Lipid emulsion infusion reverses cardiac toxicity of local anesthetics. The predominant effect is likely creation of a "lipid sink." This in vitro study determined the extent to which Intralipid® (Fresenius Kabi, Uppsala, Sweden) and Lipofundin® (B. Braun Melsungen AG, Melsungen, Germany) sequester anesthetics from serum, and whether it varies with pH.


Bupivacaine, ropivacaine, and mepivacaine were added to human drug-free serum (pH 7.4) at 10 μg/ml. The lipid emulsions were added, and the mixture shaken and incubated at 37°C. Lipid was removed by ultracentrifugation and drug remaining in the serum measured. Additional experiments were performed using 100 μg/ml bupivacaine and at pH 6.9.


Lipofundin® extracted all three anesthetics to a greater extent than Intralipid® (34.7% vs..22.3% for bupivacaine, 25.8% vs..16.5% for ropivacaine, and 7.3% vs..4.7% for mepivacaine). By increasing either concentration of bupivacaine or lipid, there was an increase in drug extraction from serum. Adjusting the pH to 6.9 had no statistically significant effect on the percentage of bupivacaine sequestered.

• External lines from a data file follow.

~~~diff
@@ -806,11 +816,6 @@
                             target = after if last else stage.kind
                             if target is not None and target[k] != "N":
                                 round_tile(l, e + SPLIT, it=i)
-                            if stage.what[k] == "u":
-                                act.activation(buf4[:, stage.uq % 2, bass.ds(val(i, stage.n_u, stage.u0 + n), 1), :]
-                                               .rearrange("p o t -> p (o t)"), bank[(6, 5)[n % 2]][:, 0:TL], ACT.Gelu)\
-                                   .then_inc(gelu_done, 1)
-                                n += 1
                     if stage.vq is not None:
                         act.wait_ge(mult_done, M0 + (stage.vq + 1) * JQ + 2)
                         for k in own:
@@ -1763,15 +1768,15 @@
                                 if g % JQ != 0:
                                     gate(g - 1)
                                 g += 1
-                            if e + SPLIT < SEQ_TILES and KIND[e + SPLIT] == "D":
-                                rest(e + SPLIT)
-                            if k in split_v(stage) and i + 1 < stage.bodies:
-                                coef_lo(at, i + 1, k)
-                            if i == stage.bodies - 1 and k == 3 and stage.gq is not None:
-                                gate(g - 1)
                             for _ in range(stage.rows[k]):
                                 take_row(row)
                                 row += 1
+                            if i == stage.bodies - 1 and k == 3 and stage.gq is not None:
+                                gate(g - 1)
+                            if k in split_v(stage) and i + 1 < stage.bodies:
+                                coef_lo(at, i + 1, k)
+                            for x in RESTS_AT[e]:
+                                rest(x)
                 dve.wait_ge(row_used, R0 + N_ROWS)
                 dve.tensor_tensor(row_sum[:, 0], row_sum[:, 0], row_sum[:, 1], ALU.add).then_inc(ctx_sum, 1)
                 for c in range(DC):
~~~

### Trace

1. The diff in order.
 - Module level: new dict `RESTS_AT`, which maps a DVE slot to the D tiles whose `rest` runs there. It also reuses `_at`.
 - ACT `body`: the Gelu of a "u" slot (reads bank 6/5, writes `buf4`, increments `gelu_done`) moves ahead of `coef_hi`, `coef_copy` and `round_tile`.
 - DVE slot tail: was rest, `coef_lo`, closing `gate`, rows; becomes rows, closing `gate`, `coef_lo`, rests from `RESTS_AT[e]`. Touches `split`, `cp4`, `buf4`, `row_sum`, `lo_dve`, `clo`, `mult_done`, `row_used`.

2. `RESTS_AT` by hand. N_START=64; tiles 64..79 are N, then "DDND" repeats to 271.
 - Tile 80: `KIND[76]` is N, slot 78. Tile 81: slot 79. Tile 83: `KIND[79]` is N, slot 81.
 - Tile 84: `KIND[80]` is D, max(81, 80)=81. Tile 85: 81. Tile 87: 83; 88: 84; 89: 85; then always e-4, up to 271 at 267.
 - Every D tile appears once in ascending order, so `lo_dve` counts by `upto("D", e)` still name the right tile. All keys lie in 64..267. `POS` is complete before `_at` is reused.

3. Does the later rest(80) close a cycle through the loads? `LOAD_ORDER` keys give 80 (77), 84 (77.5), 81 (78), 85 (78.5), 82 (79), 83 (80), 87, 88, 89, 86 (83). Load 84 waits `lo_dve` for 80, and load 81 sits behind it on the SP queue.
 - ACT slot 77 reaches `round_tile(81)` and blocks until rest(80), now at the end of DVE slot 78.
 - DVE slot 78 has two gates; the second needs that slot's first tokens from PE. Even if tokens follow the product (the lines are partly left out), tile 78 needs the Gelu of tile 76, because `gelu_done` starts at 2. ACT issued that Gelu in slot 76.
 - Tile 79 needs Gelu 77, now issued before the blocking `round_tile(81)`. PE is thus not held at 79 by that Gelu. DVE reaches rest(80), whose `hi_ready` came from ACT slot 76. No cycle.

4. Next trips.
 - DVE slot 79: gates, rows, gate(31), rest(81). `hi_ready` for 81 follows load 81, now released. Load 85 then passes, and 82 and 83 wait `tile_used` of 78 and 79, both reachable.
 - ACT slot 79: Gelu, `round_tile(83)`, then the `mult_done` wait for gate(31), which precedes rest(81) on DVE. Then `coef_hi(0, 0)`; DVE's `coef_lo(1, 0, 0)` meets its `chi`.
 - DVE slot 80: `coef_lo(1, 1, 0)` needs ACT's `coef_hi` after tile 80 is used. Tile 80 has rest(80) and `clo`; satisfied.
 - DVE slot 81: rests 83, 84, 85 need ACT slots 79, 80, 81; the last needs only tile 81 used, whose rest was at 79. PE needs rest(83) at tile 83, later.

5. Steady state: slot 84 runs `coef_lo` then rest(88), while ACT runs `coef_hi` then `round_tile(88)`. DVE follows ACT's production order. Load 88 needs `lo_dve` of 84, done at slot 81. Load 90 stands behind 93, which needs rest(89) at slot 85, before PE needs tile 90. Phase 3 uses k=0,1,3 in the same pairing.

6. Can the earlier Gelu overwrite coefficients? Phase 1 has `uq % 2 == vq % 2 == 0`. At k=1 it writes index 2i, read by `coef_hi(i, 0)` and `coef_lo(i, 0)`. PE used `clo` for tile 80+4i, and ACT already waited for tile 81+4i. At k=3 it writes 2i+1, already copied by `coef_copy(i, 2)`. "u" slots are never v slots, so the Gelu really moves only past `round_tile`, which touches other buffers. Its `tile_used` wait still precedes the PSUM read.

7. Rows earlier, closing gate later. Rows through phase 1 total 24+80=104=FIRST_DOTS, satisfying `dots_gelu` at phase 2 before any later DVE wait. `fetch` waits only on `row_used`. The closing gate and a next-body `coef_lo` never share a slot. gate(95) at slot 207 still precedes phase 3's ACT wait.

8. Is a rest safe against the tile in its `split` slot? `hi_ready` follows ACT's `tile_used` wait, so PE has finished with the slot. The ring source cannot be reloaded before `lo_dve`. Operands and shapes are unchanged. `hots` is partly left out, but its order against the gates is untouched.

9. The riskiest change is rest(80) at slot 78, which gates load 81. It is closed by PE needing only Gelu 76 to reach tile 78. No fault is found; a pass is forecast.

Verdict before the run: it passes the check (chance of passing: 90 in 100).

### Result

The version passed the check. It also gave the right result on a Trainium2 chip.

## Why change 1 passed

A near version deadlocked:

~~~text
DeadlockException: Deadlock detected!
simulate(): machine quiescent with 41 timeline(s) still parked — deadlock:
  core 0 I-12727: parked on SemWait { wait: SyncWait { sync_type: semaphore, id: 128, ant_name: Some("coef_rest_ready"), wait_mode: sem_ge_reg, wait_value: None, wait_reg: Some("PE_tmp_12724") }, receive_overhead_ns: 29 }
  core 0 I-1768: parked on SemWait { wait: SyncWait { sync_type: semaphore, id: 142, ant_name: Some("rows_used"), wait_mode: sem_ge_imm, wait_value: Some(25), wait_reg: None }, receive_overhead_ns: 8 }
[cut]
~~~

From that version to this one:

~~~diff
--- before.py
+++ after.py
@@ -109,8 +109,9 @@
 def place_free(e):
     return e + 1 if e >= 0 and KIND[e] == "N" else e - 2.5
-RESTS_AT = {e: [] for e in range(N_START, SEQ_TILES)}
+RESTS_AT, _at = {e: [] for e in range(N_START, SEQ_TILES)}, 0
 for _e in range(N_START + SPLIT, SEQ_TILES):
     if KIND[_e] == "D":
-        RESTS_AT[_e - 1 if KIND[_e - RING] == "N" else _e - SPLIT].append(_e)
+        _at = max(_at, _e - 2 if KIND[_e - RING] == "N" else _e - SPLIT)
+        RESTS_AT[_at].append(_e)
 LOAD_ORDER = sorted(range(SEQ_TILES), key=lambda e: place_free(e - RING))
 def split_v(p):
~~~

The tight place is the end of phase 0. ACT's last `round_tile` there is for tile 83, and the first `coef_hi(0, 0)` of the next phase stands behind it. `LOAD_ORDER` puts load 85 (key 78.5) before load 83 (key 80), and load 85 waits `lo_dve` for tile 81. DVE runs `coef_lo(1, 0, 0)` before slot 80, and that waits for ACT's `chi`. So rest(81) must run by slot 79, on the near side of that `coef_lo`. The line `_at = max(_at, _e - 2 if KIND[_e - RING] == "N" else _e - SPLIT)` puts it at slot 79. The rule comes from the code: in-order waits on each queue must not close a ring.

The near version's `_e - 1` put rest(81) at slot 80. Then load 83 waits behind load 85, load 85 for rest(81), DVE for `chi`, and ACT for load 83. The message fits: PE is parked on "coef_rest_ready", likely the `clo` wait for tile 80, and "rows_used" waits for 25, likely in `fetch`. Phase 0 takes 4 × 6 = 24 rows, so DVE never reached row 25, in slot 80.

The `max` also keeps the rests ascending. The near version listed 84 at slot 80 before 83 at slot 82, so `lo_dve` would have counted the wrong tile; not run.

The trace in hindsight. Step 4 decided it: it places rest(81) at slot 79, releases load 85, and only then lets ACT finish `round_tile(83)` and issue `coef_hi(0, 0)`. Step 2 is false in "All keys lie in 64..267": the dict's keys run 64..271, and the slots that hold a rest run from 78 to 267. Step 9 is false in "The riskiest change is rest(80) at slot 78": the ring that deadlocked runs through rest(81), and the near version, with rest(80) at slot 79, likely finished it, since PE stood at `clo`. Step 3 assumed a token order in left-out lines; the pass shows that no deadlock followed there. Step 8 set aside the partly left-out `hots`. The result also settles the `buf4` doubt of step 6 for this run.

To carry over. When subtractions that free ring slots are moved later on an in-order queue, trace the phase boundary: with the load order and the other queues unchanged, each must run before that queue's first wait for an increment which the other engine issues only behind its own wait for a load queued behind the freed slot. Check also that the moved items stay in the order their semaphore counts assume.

Bupivacaine, ropivacaine, and mepivacaine were sequestered to an extent consistent with their octanol:water partition constants (logP). In contrast with previous studies of extraction of lipids from buffer solutions, an emulsion containing 50% each of medium- and long-chain triglycerides extracted local anesthetics to a greater extent from human serum than one containing exclusively long-chain triglycerides, calling into question recent advanced cardiac life support guidelines for resuscitation from anesthetic toxicity that specify use of a long-chain triglyceride. The current data also do not support recent recommendations to delay administration until pH is normalized.